DATA FOR THIS TASK:
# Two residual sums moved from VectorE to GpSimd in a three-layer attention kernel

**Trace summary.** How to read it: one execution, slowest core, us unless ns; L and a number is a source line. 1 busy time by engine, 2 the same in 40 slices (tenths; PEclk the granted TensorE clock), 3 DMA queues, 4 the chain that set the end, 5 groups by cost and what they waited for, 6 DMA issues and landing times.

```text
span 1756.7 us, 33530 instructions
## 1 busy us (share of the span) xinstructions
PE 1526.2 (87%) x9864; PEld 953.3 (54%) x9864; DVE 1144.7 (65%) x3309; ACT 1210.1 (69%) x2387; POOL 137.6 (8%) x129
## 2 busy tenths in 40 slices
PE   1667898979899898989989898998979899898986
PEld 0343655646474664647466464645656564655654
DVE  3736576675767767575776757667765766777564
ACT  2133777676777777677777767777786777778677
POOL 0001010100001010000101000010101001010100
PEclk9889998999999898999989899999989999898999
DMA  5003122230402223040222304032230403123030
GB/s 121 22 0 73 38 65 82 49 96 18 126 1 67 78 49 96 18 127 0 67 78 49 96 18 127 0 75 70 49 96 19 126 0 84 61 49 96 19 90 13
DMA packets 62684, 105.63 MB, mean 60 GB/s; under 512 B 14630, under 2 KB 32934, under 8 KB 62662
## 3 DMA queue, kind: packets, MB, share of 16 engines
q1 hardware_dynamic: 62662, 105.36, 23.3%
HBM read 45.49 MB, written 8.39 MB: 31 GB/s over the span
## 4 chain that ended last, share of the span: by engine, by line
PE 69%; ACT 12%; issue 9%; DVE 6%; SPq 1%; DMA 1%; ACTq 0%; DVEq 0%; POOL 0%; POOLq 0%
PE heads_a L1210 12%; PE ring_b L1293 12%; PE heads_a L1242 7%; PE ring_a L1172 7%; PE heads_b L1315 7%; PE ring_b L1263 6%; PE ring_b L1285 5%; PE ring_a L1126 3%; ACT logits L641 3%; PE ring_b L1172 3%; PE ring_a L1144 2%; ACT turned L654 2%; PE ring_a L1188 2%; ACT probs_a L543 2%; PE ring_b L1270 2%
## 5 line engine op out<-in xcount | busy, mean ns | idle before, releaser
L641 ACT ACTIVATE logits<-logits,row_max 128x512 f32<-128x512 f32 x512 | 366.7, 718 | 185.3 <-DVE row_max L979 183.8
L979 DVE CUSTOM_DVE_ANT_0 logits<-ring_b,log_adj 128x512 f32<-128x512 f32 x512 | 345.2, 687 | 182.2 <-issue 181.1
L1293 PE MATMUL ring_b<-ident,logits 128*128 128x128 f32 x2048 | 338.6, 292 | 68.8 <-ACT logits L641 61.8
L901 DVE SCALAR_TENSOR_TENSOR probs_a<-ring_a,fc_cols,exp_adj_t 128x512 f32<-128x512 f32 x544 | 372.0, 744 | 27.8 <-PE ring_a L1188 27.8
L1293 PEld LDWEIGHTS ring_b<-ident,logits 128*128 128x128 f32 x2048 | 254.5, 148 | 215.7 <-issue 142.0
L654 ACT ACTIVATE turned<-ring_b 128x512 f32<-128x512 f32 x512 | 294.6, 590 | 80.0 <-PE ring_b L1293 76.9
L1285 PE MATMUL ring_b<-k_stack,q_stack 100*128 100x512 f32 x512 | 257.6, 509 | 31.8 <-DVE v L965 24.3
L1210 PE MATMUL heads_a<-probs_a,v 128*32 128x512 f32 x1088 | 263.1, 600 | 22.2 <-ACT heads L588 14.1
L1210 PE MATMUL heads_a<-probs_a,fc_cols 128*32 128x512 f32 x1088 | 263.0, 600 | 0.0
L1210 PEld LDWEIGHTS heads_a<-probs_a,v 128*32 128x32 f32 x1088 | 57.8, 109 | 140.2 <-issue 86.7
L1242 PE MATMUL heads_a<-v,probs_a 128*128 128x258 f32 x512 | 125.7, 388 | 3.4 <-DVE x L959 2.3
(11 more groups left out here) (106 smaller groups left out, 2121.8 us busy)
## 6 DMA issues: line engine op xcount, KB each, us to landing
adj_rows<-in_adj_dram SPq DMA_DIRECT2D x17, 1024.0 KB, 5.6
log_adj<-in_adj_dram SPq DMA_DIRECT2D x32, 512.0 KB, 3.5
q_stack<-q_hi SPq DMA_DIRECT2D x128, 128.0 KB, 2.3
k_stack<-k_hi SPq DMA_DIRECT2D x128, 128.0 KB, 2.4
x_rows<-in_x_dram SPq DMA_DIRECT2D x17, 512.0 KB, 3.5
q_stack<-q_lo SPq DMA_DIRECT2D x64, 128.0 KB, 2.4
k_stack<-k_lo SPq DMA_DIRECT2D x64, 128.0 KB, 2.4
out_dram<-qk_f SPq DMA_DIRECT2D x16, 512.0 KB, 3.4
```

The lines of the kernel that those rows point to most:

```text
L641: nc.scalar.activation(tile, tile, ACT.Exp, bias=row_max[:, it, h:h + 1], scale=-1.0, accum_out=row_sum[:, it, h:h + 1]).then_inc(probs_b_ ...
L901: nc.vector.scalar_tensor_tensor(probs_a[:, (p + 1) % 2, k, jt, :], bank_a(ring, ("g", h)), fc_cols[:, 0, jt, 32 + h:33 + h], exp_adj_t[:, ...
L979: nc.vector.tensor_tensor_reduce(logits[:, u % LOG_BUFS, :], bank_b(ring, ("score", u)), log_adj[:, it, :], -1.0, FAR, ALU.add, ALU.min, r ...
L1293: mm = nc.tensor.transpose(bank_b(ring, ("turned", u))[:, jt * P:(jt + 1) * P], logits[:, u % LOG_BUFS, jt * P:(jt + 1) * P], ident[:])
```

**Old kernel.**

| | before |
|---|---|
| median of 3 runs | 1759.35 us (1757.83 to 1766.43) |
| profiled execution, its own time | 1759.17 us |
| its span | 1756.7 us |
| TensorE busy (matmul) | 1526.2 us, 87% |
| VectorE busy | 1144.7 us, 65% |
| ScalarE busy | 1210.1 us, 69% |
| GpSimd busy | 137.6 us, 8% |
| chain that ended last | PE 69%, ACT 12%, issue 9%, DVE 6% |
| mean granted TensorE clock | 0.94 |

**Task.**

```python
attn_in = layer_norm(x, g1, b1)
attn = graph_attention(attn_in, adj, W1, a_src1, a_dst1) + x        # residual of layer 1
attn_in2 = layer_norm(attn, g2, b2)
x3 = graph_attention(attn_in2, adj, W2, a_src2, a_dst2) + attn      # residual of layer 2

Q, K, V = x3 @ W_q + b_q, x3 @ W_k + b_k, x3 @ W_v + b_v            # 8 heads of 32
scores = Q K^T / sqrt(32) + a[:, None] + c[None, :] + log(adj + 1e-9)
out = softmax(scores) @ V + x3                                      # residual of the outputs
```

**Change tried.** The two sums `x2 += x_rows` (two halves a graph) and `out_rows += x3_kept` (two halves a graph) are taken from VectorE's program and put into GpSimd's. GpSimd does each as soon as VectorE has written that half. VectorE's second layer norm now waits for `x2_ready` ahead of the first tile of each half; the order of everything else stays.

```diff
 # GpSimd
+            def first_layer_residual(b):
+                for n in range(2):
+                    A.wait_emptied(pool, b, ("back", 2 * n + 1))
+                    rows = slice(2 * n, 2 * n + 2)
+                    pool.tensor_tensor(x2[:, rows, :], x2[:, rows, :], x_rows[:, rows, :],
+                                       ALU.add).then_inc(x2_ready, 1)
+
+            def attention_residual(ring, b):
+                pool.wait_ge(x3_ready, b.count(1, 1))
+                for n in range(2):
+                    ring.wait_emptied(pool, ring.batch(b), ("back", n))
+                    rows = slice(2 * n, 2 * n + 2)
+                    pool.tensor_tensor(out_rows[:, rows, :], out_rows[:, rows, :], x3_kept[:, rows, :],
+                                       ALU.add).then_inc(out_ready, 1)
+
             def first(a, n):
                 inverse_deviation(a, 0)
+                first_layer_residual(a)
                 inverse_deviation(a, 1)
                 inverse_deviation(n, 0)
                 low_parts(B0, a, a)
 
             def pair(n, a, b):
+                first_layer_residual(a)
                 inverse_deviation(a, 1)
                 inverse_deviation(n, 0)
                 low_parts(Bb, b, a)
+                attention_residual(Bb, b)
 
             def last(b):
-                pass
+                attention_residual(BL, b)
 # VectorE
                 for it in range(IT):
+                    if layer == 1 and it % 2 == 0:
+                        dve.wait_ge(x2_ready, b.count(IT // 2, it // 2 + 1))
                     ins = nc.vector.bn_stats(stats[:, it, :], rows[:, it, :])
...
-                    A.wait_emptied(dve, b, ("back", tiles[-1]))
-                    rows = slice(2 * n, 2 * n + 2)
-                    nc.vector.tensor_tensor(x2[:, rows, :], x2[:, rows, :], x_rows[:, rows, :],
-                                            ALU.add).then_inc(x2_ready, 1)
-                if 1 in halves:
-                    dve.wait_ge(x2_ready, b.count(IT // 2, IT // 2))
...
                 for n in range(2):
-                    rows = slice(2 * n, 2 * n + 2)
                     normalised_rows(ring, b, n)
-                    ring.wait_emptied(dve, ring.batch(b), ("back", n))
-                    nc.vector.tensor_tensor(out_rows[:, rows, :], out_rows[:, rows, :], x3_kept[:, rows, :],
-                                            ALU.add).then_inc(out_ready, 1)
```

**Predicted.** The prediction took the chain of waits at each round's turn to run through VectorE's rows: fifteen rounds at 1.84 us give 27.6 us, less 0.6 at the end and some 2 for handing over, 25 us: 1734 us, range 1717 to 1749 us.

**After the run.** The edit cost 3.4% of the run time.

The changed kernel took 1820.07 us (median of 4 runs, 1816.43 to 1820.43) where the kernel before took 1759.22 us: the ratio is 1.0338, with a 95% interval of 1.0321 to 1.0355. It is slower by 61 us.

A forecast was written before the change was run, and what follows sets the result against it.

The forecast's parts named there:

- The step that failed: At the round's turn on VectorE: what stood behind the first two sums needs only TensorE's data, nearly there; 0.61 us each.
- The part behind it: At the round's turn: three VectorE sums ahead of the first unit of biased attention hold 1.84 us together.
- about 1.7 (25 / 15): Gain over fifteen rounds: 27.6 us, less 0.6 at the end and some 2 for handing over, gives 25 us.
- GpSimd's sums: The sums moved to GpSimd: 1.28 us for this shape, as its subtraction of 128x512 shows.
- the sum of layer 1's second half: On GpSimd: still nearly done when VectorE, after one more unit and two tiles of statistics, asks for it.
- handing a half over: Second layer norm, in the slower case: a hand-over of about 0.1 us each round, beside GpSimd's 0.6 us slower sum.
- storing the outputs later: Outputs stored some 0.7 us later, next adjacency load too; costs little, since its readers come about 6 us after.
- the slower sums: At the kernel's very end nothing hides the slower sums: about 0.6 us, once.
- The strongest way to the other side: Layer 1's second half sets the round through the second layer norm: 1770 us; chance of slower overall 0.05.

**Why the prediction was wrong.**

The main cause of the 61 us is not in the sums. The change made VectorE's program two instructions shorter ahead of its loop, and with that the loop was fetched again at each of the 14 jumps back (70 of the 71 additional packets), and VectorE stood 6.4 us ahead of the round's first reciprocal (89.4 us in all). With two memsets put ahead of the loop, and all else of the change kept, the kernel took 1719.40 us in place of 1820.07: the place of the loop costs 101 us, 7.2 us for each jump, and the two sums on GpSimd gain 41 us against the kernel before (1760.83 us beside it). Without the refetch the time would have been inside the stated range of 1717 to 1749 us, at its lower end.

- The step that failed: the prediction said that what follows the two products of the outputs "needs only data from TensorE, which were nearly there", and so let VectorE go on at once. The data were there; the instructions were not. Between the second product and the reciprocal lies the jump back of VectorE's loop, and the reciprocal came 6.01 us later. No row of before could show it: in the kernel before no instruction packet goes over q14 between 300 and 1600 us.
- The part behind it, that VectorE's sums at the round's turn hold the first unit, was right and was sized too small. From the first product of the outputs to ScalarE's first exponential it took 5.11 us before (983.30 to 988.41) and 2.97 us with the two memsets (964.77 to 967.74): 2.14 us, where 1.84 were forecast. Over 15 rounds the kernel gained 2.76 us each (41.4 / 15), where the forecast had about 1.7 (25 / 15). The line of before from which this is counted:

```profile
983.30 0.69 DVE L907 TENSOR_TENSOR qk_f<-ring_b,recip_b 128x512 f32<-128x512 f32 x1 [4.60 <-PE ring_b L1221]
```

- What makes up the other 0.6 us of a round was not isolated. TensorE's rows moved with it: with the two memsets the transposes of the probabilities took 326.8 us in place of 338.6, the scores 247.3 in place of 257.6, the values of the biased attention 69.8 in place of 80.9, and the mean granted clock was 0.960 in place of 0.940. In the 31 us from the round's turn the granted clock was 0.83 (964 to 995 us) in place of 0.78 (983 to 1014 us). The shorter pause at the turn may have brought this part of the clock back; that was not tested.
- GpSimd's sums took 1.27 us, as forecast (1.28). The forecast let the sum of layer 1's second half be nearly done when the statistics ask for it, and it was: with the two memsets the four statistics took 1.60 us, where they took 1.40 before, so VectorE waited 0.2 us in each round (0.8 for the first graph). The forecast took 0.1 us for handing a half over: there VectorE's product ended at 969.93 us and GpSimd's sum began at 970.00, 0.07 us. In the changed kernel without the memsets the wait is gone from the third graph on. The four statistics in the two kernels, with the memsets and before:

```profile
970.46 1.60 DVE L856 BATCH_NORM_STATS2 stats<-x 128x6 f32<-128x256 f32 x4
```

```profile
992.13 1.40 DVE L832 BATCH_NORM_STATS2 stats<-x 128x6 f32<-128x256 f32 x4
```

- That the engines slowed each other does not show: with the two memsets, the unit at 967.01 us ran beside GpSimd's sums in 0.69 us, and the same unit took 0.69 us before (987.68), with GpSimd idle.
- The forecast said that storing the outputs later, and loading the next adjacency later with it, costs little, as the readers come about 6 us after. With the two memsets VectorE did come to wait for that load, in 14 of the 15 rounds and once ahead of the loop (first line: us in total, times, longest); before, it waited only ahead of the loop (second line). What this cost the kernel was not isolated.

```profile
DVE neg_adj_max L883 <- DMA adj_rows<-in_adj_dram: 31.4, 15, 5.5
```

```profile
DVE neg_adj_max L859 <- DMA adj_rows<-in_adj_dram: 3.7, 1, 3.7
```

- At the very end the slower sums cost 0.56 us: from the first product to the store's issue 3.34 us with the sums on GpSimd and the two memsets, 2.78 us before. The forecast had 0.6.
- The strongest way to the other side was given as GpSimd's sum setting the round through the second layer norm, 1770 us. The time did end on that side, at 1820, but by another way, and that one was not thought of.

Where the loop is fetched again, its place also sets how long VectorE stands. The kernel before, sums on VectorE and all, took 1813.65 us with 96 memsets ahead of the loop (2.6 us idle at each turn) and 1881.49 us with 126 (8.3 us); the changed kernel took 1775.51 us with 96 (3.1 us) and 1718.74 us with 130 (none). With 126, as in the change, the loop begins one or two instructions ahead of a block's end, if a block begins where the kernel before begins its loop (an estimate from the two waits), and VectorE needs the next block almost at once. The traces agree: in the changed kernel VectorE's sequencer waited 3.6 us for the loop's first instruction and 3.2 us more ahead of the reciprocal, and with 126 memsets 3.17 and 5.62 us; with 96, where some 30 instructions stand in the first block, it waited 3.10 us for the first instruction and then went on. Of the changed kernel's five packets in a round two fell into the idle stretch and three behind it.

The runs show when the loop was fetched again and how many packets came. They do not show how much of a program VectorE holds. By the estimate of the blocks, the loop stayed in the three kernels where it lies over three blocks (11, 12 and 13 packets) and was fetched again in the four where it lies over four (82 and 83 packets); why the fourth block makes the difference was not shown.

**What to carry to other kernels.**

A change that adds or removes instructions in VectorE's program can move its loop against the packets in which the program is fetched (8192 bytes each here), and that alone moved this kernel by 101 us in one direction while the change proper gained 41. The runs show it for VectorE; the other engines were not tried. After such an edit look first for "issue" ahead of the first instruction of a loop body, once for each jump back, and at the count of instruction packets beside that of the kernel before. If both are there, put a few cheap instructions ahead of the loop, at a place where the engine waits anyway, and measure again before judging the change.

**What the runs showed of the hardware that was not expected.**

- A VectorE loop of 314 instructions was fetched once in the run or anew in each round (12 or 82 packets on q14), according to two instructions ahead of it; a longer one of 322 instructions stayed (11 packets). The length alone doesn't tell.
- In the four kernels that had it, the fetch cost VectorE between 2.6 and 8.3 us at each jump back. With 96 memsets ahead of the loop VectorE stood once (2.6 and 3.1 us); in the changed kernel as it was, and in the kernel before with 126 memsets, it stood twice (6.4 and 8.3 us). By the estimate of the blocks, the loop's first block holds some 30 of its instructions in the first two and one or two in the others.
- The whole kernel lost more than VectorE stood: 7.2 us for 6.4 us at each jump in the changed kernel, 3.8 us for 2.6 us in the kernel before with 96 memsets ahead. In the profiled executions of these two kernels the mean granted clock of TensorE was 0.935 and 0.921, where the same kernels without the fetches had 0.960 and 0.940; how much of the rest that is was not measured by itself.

TASK STATEMENT: Locate and copy each line in the data above that includes the word "storing".

RESULT FOR THIS EXERCISE:
- storing the outputs later: Outputs stored some 0.7 us later, next adjacency load too; costs little, since its readers come about 6 us after.
- The forecast said that storing the outputs later, and loading the next adjacency later with it, costs little, as the readers come about 6 us after. With the two memsets VectorE did come to wait for that load, in 14 of the 15 rounds and once ahead of the loop (first line: us in total, times, longest); before, it waited only ahead of the loop (second line). What this cost the kernel was not isolated.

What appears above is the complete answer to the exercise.